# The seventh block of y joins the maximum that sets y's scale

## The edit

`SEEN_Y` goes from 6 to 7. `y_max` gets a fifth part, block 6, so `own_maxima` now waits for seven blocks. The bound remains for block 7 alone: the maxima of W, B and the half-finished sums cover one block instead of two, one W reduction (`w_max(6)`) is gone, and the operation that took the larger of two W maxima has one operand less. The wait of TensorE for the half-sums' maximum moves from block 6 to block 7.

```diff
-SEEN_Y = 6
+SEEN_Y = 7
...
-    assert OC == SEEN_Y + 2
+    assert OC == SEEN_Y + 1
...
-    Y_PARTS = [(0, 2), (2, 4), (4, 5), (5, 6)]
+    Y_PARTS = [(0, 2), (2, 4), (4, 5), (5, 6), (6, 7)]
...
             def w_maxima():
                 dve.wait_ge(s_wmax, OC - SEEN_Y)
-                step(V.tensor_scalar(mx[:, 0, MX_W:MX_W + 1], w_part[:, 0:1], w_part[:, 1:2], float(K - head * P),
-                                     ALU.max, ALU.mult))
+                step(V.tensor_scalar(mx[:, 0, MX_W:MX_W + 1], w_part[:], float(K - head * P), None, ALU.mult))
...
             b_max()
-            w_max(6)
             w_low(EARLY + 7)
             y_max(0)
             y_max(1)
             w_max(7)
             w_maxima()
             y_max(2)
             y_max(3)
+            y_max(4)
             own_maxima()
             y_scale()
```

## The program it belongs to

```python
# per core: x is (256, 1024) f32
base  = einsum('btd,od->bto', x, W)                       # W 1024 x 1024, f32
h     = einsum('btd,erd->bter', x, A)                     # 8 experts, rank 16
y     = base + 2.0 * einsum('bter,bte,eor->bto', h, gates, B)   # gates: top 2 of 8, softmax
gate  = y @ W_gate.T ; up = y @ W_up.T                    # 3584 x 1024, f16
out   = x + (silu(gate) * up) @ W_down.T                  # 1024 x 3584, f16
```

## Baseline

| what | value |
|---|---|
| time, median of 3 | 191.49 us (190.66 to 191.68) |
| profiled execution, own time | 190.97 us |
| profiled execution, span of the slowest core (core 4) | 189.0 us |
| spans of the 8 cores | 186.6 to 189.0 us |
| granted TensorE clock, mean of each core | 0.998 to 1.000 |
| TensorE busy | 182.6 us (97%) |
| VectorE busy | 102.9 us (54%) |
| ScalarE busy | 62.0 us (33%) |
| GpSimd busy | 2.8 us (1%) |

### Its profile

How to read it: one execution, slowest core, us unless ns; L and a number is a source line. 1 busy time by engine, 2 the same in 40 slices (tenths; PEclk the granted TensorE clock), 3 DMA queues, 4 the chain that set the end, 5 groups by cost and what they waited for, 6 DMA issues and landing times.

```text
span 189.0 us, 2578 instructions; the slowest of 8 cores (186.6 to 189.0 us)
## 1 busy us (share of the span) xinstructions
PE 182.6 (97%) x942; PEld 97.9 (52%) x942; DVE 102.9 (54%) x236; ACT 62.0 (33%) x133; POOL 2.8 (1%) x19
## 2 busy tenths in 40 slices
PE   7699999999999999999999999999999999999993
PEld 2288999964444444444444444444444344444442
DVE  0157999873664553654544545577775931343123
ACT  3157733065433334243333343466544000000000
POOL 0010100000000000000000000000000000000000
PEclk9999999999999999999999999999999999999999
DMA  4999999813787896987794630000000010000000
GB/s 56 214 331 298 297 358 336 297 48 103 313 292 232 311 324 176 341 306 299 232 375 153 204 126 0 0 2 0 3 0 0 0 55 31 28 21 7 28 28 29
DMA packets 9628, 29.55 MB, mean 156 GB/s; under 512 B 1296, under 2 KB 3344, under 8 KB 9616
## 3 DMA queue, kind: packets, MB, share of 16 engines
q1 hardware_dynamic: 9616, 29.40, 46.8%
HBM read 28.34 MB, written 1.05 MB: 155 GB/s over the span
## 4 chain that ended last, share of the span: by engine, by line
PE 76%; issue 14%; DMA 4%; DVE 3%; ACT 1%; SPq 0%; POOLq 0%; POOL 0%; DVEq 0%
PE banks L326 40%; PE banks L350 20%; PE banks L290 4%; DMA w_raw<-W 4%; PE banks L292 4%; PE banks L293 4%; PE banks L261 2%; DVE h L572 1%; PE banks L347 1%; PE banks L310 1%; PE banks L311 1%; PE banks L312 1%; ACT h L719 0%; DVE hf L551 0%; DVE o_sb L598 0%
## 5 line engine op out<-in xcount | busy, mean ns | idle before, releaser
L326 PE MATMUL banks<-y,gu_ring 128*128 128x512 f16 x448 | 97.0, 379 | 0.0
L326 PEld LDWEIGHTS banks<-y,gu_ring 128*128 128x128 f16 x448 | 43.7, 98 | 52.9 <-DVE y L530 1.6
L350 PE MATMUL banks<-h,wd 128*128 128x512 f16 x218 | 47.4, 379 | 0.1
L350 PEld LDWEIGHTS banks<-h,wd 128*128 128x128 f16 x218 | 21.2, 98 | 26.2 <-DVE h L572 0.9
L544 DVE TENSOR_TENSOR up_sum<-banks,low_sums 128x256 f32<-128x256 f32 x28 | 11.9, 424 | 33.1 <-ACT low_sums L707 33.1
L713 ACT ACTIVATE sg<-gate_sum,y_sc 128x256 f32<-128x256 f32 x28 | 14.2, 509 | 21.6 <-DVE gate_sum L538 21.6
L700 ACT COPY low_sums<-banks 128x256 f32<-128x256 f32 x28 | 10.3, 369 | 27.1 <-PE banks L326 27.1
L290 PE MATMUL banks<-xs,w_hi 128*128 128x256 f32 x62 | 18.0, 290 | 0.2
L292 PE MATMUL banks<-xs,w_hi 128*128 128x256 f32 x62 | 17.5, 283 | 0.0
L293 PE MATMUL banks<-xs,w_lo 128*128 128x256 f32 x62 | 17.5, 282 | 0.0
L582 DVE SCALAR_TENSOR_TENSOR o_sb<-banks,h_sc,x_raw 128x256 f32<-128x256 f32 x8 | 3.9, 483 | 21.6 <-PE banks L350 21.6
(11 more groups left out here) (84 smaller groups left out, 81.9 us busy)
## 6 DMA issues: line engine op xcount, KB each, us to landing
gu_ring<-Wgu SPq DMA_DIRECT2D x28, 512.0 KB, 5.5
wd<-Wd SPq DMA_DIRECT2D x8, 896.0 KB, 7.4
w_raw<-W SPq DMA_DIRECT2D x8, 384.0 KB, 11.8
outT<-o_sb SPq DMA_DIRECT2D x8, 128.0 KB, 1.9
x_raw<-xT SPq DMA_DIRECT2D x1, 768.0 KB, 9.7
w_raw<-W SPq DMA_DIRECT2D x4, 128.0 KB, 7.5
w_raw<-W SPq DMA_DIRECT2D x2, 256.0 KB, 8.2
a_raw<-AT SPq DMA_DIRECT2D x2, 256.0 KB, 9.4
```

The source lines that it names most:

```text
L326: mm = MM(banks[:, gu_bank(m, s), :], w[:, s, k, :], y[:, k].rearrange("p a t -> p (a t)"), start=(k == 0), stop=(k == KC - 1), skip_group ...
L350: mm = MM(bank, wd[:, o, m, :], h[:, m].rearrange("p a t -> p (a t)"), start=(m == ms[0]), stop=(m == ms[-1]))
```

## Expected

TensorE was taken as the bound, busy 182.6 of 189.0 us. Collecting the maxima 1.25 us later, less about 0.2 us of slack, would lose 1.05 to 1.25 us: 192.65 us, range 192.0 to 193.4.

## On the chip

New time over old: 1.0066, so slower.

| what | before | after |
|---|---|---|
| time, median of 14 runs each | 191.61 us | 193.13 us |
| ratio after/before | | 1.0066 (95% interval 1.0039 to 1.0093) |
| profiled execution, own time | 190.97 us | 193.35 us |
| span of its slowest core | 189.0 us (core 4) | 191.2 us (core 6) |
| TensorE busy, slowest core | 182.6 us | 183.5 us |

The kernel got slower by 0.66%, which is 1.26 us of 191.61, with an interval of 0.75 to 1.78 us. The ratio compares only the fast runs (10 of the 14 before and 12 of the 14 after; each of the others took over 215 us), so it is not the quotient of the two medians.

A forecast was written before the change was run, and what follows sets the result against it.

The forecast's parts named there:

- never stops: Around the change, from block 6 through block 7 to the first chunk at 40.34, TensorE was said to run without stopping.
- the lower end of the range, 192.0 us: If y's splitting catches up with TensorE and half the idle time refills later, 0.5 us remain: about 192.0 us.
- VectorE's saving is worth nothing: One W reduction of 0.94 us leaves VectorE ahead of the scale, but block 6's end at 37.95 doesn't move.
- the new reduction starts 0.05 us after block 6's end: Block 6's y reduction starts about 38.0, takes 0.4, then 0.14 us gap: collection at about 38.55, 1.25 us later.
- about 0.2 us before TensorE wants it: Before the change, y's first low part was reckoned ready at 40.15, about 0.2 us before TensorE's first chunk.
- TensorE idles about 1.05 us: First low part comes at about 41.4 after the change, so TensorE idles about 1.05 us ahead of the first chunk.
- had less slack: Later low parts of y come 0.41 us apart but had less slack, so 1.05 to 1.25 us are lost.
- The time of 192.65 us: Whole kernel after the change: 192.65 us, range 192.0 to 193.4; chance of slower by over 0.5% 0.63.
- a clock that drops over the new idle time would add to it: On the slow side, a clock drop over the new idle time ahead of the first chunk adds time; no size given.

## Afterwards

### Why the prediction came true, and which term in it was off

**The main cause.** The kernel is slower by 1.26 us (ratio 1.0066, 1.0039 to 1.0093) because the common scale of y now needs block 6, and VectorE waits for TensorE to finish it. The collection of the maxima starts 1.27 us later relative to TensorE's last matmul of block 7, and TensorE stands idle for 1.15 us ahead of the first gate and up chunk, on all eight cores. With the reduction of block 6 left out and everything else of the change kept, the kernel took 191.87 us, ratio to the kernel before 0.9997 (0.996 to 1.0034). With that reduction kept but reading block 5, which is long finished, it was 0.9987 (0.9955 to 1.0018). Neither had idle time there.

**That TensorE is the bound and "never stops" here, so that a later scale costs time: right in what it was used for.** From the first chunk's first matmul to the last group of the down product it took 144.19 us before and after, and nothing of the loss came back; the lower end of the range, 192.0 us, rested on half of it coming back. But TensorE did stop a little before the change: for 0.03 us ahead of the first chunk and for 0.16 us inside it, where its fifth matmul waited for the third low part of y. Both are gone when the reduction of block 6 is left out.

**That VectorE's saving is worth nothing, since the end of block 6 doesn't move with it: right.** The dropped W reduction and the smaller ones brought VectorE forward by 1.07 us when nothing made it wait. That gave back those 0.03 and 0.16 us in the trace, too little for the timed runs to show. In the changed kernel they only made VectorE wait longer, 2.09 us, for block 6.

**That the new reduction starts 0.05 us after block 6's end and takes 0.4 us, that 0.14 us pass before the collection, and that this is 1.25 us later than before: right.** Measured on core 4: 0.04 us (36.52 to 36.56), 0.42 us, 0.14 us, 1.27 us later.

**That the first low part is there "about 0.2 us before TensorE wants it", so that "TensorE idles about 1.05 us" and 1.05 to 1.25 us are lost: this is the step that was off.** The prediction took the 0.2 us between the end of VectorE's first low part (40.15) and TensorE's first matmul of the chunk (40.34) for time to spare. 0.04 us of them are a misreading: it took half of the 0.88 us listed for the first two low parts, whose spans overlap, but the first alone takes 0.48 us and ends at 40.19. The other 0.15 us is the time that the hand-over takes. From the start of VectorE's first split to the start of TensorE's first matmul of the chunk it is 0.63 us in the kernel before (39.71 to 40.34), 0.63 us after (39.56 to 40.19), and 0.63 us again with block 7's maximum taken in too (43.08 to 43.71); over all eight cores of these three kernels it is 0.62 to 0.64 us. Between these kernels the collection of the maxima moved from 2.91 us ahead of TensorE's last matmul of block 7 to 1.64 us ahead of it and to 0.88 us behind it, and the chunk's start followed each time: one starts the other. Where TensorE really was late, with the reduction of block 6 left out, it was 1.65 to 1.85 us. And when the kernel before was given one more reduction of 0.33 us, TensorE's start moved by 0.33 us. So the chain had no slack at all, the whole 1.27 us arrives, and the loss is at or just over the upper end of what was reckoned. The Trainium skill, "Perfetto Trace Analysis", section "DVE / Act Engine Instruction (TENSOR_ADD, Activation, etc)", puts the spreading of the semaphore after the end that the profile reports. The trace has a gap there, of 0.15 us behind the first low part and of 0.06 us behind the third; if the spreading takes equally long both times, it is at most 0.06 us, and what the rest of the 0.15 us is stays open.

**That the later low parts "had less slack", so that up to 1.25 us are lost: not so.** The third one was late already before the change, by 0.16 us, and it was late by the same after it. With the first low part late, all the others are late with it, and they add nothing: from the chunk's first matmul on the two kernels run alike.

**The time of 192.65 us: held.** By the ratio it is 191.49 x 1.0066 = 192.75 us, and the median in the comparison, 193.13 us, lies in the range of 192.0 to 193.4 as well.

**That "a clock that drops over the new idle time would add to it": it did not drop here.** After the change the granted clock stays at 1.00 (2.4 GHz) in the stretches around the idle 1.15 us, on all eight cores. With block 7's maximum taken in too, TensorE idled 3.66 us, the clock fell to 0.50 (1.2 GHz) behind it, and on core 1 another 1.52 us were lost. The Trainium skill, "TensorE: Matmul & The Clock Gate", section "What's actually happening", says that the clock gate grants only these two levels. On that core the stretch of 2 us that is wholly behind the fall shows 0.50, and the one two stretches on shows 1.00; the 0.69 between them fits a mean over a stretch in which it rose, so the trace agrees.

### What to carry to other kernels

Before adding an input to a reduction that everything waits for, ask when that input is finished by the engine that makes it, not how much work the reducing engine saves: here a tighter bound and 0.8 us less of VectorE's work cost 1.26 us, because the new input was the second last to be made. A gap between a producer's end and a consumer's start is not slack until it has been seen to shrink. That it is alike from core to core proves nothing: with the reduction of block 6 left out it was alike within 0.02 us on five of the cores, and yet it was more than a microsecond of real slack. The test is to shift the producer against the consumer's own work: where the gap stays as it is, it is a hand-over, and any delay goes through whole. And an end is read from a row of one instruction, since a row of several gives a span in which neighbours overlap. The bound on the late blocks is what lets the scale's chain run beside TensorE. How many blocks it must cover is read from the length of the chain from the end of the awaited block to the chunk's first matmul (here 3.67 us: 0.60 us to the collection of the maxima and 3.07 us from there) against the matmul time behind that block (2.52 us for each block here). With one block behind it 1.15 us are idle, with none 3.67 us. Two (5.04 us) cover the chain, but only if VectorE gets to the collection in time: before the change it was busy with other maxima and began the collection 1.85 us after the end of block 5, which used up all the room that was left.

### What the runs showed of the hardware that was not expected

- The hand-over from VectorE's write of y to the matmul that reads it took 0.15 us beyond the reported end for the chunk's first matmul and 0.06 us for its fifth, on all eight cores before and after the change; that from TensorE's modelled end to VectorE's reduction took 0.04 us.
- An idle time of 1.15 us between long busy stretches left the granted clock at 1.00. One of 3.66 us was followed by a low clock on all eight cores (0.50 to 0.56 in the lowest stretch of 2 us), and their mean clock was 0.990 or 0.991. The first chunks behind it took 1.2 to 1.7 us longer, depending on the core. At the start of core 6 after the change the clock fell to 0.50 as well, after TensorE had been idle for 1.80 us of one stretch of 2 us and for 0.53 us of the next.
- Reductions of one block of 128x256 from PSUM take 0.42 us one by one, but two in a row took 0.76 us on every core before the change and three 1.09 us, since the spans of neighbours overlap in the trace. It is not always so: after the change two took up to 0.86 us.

§ EXERCISE REQUIREMENTS
Wherever a line in the listing contains the word "little", copy that line out.

§ EXERCISE RESULT
**That TensorE is the bound and "never stops" here, so that a later scale costs time: right in what it was used for.** From the first chunk's first matmul to the last group of the down product it took 144.19 us before and after, and nothing of the loss came back; the lower end of the range, 192.0 us, rested on half of it coming back. But TensorE did stop a little before the change: for 0.03 us ahead of the first chunk and for 0.16 us inside it, where its fifth matmul waited for the third low part of y. Both are gone when the reduction of block 6 is left out.
**That VectorE's saving is worth nothing, since the end of block 6 doesn't move with it: right.** The dropped W reduction and the smaller ones brought VectorE forward by 1.07 us when nothing made it wait. That gave back those 0.03 and 0.16 us in the trace, too little for the timed runs to show. In the changed kernel they only made VectorE wait longer, 2.09 us, for block 6.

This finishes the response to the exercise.